Sometimes consecutive
Occasionally concurrent.
For now I'll be content
To be inconsistent. 

Hot handful of friends; 
Many mirthful words,
Thoughtful phrases, 
Delicious nonsense
And a few small drops 
Of lusty Socratic wonder. 

Lashings of saucy cider;
Whimsical whisky later:
Drowning in the delight 
Of a balmy British spring.
Days of jubilant joie de vivre;
Heady laughter to drown out
The steady hum of darkness. 

The final day begins: 
Time for WordPress? 
Not enough. 
Time to enjoy the company
Of blogging chums? 
Not nearly enough. 
A most happy addict, me: 
Wanting more of my fix.

 

TEXT-BLINDNESS

Phew... and what an April it is. 

Don't get me wrong; things are nowhere near as bad as they were in January-February, but that's not to say they're fabulous. Far from it, indeed. 

My mind is ever-fuzzy, and the anxiety comes in waves; none of this being helped by my ongoing task of the week. 

A lot of my everyday life consists of emails and communications, but at the moment I'm trudging my way thru a complete proofread of an 88,OOO-word manuscript.

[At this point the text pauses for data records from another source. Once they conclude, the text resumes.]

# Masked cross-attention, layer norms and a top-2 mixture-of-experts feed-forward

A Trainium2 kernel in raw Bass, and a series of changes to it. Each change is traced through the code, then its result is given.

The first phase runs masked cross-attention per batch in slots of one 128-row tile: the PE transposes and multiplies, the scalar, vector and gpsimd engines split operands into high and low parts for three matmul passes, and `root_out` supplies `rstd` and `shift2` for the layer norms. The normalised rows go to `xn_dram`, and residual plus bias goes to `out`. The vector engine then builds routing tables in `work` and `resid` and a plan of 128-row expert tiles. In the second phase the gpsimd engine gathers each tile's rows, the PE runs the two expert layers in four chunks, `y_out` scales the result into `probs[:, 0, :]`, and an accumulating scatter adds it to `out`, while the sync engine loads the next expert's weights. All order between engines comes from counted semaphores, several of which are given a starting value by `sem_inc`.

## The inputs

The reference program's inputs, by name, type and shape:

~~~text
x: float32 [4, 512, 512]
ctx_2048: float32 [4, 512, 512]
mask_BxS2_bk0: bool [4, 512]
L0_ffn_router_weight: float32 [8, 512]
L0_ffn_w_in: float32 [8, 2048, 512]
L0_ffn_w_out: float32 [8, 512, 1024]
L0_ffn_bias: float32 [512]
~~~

The thing about such extensive proofreading is that I end up temporarily going what I often call "text-blind"... words themselves cease to have proper meaning, chunks of text just go blurry in my mind, and I get fed up of "words".
The worst part of this? I've lost most of what I like to call my creativity. Proofreading really crushes the creative spirit.

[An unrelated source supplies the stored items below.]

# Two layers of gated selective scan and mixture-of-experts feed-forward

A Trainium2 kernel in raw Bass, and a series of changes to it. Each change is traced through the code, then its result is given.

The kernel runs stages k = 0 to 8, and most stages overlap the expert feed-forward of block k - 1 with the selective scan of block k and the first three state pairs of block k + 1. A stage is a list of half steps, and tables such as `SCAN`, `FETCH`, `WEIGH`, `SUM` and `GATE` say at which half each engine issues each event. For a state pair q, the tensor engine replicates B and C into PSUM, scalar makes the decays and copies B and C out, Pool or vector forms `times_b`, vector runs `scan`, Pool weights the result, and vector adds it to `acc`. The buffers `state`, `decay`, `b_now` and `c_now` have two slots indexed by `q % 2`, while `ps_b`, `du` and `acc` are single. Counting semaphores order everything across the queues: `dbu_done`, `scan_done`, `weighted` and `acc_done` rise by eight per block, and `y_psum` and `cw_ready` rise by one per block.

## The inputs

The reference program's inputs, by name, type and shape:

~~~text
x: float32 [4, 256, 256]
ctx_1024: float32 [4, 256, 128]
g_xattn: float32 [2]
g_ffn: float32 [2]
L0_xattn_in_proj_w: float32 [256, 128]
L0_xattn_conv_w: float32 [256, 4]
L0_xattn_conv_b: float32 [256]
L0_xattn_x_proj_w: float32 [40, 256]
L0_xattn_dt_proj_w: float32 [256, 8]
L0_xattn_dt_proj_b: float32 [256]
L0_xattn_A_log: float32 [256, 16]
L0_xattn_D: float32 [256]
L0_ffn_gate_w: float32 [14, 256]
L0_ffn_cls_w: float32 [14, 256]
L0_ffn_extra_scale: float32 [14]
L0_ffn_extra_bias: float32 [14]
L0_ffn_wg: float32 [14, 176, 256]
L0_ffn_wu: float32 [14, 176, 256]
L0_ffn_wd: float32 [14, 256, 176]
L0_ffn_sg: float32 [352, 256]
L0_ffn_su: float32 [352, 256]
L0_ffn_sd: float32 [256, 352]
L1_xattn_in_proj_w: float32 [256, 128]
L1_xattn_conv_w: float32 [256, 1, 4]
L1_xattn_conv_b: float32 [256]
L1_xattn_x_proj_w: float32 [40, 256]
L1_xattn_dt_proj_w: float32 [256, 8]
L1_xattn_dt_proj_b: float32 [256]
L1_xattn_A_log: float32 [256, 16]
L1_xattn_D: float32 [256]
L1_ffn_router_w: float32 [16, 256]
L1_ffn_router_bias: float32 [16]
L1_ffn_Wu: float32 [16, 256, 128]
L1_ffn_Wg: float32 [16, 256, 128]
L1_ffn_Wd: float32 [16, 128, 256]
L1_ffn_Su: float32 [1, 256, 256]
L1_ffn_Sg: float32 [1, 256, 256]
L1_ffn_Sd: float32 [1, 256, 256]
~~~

I know it won't last forever, and I know [and am content, indeed] that my own literary or poetic talents are modest ones: but two things can be noted clearly from all this over-charging of my mind: 

[1] How much I dislike the 'fussy' element of editing and the like. 
Perhaps because of a certain finicky nature, I find such things stifling. I'm content to avoid such things, if possible. 

[2] How important creativity is for me. 
I do believe it makes all the difference between a healthy mind, which focuses on the good, and an unhealthy mind, which obsesses and gives myself a hard time from dawn 'til bedtime [and that's assuming I sleep]. 

I'm assuming point [2] is pretty much universal... particularly for anyone with a sensitive mind and soul. 

But I have to say, for all the tribulations that my own mind brings me, interacting with kindred creative people is worth its weight in gold. 
So anyway; be creative, mes amis... and remain so, just as much as you wish.
 

'MISTER PROOFREADER'

Drowning in red ink.
Rubbing my weary, red eyes. 
And red mist rising. 

Words clog up my mind; 
Literate suffocation. 
Time to get fresh air.  

But I love stories; 
Keep me clear of minutiae 
And all will be well.

 

 

WELL, MY FRIEND…

'FIVE IF'S'

If you have suffered
And truly know the suicidal pain 
Of gut-wrenching depression?
Then you are a survivor. 

If people have hurt you 
And made you feel worthless
But you know, deep down, you deserve better?
Then you are a fighter. 

If your own problems
Have made you hurt or overlook others 
But you're sorry and want to make amends?
Then you are a good person. 

If panic has taken so much of your life away 
But you badly want it back
And plan to one day kick anxiety's ass?
Then you are a badass. 

If you know the pain of
What some might call 'failure'. 
But you want you and your friends to do better? 
Then you are a winner. 

So... let's see? 
You're a survivor, a fighter, 
A good person, a badass, and a winner. 
Well, my friend... I'm proud to know you.